In requesting mitigation of the proposed penalty, the factors addressed in Section VI.B.2 of the Enforcement Policy should be addressed. Any written answer in accordance with 10 CFR 2.205 should be set forth separately from the statement or explanation in reply pursuant to 10 CFR 2.201, but may incorporate parts of the 10 CFR 2.201 reply by specific reference (e.g., citing page and paragraph numbers) to avoid repetition. The attention of the Licensee is directed to the other provisions of 10 CFR 2.205, regarding the procedure for imposing a civil penalty.
Upon failure to pay any civil penalty due which subsequently has been determined in accordance with the applicable provisions of 10 CFR 2.205, this matter may be referred to the Attorney General, and the penalty, unless compromised, remitted, or mitigated, may be collected by civil action pursuant to Section 234c of the Act, 42 U.S.C. 2282c.
The response noted above (Reply to Notice of Violation, letter with payment of civil penalty, and Answer to a Notice of Violation) should be addressed to: James Lieberman, Director, Office of Enforcement, U.S. Nuclear Regulatory Commission, One White Flint North, 11555 Rockville Pike, Rockville, MD 20852-2738, with a copy to the Regional Administrator, U.S. Nuclear Regulatory Commission, Region I.

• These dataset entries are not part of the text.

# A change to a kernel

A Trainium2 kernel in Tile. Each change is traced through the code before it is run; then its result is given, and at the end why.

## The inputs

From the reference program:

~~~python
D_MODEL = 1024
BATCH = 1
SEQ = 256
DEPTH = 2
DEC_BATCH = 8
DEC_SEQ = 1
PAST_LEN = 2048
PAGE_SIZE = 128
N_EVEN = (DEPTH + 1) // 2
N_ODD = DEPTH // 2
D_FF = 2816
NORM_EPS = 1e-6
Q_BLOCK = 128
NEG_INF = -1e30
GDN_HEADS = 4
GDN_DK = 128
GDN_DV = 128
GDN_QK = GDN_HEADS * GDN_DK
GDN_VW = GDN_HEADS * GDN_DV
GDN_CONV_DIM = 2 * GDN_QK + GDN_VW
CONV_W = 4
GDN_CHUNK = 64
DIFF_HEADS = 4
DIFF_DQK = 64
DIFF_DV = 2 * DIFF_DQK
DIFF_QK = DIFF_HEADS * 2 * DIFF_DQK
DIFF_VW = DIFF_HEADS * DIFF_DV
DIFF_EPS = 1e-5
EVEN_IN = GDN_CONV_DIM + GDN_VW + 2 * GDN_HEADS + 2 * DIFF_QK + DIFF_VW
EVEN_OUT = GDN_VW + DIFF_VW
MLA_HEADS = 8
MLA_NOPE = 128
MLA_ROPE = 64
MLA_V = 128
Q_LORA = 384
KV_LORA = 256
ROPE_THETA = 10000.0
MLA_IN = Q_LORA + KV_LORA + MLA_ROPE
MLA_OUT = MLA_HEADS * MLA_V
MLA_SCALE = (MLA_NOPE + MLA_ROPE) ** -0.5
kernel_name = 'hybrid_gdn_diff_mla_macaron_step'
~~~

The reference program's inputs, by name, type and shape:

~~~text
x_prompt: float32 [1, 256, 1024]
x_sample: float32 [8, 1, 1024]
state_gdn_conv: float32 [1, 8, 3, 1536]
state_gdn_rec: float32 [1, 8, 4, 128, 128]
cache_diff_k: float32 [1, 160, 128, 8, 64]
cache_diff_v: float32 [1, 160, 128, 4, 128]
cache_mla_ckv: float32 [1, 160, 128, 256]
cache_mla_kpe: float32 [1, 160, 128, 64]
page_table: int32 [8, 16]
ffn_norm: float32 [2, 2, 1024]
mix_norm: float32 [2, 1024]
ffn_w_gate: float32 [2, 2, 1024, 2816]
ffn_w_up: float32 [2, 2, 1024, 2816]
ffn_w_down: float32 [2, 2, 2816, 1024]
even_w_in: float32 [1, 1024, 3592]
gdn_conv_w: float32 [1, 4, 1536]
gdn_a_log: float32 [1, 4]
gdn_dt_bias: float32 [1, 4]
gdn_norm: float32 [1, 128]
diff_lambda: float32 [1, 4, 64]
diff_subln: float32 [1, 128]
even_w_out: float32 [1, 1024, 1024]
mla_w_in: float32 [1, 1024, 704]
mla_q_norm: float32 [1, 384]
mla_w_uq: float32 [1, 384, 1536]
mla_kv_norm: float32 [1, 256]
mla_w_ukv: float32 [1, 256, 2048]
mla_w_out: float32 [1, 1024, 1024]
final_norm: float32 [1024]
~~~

Because your response will be placed in the NRC Public Document Room (PDR), to the extent possible, it should not include any personal privacy, proprietary, or safeguards information so that it can be placed in the PDR without redaction. If personal privacy or proprietary information is necessary to provide an acceptable response, then please provide a bracketed copy of your response that identifies the information that should be protected and a redacted copy of your response that deletes such information. If you request withholding of such material, you must specifically identify the portions of your response that you seek to have withheld and provide in detail the bases for your claim of withholding (e.g., explain why the disclosure of information will create an unwarranted invasion of personal privacy or provide the information required by 10 CFR 2.790(b) to support a request for withholding confidential commercial or financial information). If safeguards information is necessary to provide an acceptable response, please provide the level of protection described in 10 CFR 73.21.